Czym dziś powinna być reprywatyzacja
Dogodny moment na rozliczenie się z przeszłością zaprzepaszczony został w pierwszej połowie lat 90. ubiegłego wieku, kiedy proces reprywatyzacji można było ukształtować tak, aby w krótkim czasie wyczerpać wszystkie roszczenia. Z biegiem czasu słusznie zaostrzył się apetyt byłych właścicieli, a zaniechanie ówczesnego ustawodawcy doprowadziło do wykształcenia się „małej reprywatyzacji". Tyczy się ona jednak tylko tej części nacjonalizacji, której dokonano z rażącym naruszeniem ówczesnego prawa. Nie należy jej mylić z reprywatyzacją sensu stricto, która powinna być rozumiana jako odwrócenie skutków nacjonalizacji w oparciu o nadane ustawowo uprawnienia.
Należy jednak zauważyć, że mała reprywatyzacja również jest wyrazem woli ustawodawcy, skoro możliwość dochodzenia roszczeń w tym trybie przez wiele lat jest aprobowana.

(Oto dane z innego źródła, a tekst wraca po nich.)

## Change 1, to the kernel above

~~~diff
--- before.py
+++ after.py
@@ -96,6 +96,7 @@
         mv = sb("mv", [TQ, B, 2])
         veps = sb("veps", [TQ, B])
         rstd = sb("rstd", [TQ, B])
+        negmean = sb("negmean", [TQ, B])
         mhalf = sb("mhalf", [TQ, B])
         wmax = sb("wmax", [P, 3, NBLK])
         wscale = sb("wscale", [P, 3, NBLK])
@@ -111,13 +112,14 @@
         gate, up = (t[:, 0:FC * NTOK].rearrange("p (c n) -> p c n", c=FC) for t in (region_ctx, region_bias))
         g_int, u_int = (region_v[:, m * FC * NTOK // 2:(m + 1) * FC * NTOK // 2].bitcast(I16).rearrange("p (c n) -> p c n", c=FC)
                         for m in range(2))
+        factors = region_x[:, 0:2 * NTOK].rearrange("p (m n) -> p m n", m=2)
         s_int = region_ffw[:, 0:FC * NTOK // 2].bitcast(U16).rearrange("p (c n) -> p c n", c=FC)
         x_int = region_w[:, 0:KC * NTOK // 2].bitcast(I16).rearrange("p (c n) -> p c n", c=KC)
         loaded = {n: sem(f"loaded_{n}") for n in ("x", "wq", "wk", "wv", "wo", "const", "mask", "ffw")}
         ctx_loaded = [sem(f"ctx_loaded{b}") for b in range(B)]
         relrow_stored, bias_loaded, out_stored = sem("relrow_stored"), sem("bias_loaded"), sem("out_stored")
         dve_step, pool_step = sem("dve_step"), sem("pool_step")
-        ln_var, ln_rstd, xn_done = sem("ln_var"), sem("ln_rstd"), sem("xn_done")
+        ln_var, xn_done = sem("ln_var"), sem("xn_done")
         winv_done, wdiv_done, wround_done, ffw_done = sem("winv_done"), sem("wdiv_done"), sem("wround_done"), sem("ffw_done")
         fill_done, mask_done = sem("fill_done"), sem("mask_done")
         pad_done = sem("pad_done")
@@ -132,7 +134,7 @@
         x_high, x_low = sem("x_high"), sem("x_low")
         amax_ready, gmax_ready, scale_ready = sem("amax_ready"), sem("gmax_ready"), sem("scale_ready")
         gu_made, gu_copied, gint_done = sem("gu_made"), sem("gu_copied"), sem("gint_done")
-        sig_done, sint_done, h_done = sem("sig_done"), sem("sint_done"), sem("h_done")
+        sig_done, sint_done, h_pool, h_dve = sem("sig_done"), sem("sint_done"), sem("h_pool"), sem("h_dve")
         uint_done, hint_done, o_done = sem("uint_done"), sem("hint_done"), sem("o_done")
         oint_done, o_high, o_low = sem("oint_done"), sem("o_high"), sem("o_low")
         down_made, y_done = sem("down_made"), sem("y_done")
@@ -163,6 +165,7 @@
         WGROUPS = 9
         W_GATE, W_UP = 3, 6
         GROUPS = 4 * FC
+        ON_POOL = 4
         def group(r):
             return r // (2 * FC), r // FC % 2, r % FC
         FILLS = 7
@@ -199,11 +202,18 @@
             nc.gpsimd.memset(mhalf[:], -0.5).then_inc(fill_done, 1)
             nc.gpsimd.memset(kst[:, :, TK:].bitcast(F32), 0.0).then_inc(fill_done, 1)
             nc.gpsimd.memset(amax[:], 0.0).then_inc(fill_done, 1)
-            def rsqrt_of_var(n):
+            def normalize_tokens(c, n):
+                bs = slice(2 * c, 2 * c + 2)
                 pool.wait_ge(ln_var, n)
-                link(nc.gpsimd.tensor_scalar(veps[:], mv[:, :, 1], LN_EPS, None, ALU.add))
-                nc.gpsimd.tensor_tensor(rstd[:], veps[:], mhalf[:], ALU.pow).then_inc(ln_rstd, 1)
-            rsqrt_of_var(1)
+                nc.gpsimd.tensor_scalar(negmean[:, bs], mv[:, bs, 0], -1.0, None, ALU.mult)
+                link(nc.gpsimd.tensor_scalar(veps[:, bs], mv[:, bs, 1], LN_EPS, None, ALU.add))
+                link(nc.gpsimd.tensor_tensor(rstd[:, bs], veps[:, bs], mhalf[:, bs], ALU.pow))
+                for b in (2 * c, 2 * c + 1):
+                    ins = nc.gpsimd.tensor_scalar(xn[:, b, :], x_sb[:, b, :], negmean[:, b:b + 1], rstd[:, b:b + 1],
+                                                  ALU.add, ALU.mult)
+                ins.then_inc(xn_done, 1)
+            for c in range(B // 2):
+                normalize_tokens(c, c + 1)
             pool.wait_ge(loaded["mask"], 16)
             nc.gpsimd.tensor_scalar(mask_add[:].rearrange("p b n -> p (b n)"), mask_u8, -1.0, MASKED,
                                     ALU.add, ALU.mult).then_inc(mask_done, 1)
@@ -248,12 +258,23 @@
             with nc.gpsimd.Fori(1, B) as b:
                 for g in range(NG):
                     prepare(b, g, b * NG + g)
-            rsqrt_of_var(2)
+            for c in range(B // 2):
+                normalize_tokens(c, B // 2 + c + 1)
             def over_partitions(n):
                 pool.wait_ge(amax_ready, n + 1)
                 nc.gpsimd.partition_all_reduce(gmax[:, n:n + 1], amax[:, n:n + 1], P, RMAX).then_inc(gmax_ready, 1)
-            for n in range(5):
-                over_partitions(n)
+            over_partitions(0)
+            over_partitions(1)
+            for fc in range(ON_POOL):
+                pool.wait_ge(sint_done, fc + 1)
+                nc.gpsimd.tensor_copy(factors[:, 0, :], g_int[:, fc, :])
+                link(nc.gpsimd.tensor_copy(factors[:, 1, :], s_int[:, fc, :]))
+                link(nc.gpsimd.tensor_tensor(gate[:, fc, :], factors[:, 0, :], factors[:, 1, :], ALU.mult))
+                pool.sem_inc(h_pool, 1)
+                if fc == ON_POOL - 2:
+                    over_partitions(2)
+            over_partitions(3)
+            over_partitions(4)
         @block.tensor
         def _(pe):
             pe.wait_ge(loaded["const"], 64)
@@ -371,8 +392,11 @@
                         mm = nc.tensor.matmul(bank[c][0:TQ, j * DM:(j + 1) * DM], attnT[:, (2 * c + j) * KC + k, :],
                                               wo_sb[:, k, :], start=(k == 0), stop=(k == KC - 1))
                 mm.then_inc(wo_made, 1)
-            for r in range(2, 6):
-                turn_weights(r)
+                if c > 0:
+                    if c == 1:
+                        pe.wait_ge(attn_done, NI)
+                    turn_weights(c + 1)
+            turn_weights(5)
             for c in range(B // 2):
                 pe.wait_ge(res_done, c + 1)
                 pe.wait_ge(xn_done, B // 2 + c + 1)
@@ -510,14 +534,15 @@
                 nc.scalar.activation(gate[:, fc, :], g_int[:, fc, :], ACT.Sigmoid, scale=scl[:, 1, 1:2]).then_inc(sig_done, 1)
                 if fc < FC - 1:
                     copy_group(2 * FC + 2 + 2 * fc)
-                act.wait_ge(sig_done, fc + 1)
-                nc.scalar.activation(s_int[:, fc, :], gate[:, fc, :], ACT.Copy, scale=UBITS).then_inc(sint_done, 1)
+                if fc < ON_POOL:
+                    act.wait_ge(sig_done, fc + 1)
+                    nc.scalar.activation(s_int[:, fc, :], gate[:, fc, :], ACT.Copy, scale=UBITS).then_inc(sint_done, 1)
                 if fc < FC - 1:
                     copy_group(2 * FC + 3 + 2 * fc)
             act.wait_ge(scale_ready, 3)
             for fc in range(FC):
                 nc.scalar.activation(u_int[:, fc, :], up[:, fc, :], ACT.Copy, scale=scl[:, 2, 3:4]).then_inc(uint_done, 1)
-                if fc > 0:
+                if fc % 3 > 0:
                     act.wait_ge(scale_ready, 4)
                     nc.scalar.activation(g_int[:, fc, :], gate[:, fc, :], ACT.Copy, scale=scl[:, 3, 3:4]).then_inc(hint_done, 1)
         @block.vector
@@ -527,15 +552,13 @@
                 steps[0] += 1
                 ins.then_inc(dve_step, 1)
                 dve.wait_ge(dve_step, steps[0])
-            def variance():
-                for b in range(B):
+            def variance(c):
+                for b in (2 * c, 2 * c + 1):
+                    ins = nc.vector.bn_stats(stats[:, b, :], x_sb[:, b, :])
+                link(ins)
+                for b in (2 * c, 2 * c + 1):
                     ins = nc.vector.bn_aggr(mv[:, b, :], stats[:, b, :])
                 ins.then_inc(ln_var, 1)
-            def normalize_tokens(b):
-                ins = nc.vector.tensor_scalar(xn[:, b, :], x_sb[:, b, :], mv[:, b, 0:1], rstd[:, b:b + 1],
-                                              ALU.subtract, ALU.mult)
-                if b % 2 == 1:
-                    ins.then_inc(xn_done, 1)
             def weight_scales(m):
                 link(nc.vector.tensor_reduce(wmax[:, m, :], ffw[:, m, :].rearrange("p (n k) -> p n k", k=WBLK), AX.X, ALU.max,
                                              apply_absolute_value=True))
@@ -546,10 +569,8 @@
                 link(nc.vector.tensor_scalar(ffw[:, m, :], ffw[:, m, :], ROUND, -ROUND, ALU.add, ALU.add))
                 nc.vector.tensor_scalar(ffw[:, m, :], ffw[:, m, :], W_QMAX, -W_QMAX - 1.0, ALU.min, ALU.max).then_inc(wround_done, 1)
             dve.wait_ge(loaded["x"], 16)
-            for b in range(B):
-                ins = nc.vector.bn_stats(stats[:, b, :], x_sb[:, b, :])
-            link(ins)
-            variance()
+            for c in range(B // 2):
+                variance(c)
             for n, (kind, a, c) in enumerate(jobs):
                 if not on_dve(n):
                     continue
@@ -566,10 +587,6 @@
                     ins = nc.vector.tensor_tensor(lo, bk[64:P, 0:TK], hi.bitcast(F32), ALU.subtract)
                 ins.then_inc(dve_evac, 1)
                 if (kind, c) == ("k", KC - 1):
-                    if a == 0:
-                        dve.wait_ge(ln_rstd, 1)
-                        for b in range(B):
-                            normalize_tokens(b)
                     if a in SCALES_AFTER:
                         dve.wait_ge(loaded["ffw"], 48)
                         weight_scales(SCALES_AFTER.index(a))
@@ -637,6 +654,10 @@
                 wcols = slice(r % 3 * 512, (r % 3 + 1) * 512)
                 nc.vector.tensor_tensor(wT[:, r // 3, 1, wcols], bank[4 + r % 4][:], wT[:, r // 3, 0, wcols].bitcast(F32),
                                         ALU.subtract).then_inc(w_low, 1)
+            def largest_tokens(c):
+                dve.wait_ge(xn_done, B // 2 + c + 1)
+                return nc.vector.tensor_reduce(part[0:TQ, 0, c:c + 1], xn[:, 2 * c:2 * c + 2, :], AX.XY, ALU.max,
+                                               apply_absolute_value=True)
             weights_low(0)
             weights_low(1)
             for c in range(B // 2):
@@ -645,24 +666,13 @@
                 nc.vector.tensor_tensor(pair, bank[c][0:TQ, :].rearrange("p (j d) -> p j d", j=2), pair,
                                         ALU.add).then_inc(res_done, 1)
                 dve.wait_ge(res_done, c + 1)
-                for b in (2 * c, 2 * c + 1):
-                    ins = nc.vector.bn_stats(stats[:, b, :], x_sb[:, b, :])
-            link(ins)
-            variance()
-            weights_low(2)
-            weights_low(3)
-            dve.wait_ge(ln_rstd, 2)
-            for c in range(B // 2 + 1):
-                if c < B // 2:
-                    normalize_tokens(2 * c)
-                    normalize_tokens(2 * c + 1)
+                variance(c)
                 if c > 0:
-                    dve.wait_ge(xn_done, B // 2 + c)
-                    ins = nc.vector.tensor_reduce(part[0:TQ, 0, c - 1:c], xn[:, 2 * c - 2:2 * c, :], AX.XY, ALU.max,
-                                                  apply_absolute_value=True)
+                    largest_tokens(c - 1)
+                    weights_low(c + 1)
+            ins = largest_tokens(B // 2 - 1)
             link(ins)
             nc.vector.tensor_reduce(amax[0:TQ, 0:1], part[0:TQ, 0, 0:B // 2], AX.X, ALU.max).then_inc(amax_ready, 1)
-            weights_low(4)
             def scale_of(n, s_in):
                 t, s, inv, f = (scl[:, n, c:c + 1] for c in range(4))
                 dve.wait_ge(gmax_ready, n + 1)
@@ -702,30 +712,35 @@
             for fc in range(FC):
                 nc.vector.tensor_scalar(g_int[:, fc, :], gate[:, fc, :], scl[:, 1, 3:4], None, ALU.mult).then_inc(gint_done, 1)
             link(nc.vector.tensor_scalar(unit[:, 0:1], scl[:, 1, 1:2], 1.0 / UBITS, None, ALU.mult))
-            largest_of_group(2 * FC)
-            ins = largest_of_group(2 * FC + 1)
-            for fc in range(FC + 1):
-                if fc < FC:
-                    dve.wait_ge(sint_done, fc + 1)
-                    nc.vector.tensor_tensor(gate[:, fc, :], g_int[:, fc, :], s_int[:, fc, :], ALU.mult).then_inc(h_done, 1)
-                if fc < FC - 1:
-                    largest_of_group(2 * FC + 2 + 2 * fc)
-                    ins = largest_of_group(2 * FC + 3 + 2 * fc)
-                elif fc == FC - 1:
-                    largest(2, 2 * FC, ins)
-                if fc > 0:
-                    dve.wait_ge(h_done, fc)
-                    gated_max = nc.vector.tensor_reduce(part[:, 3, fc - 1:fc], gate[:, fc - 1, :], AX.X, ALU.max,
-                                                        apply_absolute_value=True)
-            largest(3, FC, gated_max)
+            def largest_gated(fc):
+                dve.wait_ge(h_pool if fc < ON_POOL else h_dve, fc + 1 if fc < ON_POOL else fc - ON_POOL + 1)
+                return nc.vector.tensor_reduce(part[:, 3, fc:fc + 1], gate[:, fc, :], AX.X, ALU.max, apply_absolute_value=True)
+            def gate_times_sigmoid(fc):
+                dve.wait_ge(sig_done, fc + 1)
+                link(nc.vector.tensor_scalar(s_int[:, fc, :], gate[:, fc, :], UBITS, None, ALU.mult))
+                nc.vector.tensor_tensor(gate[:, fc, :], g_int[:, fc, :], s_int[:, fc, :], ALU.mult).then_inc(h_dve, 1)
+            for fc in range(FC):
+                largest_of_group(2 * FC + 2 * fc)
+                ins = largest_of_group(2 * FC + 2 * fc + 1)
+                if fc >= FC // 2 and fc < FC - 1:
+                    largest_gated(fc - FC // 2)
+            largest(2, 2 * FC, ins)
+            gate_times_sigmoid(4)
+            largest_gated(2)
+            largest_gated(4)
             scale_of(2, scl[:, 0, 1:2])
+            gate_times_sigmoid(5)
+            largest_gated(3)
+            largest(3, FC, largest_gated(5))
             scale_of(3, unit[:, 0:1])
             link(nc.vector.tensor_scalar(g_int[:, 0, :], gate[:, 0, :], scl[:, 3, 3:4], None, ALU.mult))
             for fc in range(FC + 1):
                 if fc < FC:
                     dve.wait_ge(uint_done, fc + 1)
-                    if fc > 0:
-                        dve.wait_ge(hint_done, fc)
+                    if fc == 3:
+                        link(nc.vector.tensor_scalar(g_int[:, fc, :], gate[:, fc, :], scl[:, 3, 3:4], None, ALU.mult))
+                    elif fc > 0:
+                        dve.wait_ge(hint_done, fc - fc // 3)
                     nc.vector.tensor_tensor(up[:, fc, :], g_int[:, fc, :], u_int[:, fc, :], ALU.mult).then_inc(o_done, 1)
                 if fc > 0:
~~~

Brak obecnie podstaw do tego, aby ustawa reprywatyzacyjna mogła odbierać wcześniej nadane uprawnienia do możliwości dochodzenia swych praw w drodze małej reprywatyzacji. Doprowadziłoby to do kolejnej nacjonalizacji, tym razem roszczeń, których realizacja nie została rozpoczęta przed określoną datą. Tyczy się to także ewentualnego ograniczenia, bądź wykluczenia małej reprywatyzacji poprzez nowelizację k.p.a. zmierzającą do ograniczenia w czasie możliwości żądania stwierdzenia nieważności decyzji administracyjnych wydanych z rażącym naruszeniem prawa.
Dla byłego właściciela najważniejszy jest skutek w postaci odzyskania utraconej przed laty nieruchomości, a obojętne pozostaje w jakim to nastąpi trybie. Tak też należy postrzegać małą reprywatyzację – jako sumę uprawnień zmierzających do restytucji prawa własności, bądź uzyskania odszkodowania. Wspomniana nowelizacja k.p.a. spowodowałaby wycięcie podstawowego ogniwa z tego łańcuszka uprawnień, co de facto oznaczałoby odjęcie praw majątkowych (roszczeń) przysługujących byłym właścicielom.
Podzielność reprywatyzacji
Reprywatyzacja to nie tylko problem gruntów warszawskich i reformy rolnej. To także czternaście innych aktów prawnych na podstawie których dokonano nacjonalizacji. Brak jest podstaw do tego, aby twierdzić, że reprywatyzację można traktować jedynie całościowo. Mnogość źródeł nacjonalizacji podzieliła dotkniętych nią obywateli na różne grupy, sytuując ich w odmiennych stanach prawnych. W związku z tym wydaje się, że brak jest podstaw, aby twierdzić, że etapowanie reprywatyzacji poprzez uchwalanie kolejnych ustaw w stosunku do poszczególnych rodzajów nacjonalizacji spowoduje naruszenie równości obywateli wobec prawa.
Finansowanie
Nie jest tak, że uchwalenie ustawy pozwoli ograniczyć koszty ponoszone obecnie w związku z małą reprywatyzacją. Wręcz przeciwnie. Przecież ustawa powinna mieć na celu rozliczenie z tą grupą byłych właścicieli (ich spadkobierców), którzy nie mogą skorzystać z małej reprywatyzacji. Spowoduje to powstanie nowej kategorii uprawnionych podmiotów, co naturalnie musi za sobą pociągnąć wzrost wydatków. Nie można jednak w nieskończoność zasłaniać się kondycją finansową Państwa. Po pierwsze należy umiejętnie rozłożyć proces reprywatyzacji na oś czasu. Po drugie koszty jej finansowania rozłożyć tak, aby obciążonym był nie tylko Skarb Państwa, ale także jednostki samorządu terytorialnego, o ile są lub były jej „rzeczywistymi beneficjentami". Po trzecie wykreować źródła jej finansowania. Przykład PHN pokazuje, że spółka Skarbu Państwa jest w stanie wygenerować z nieruchomości dodatkową wartość, czemu by tego nie przenieść np. na grunt warszawski?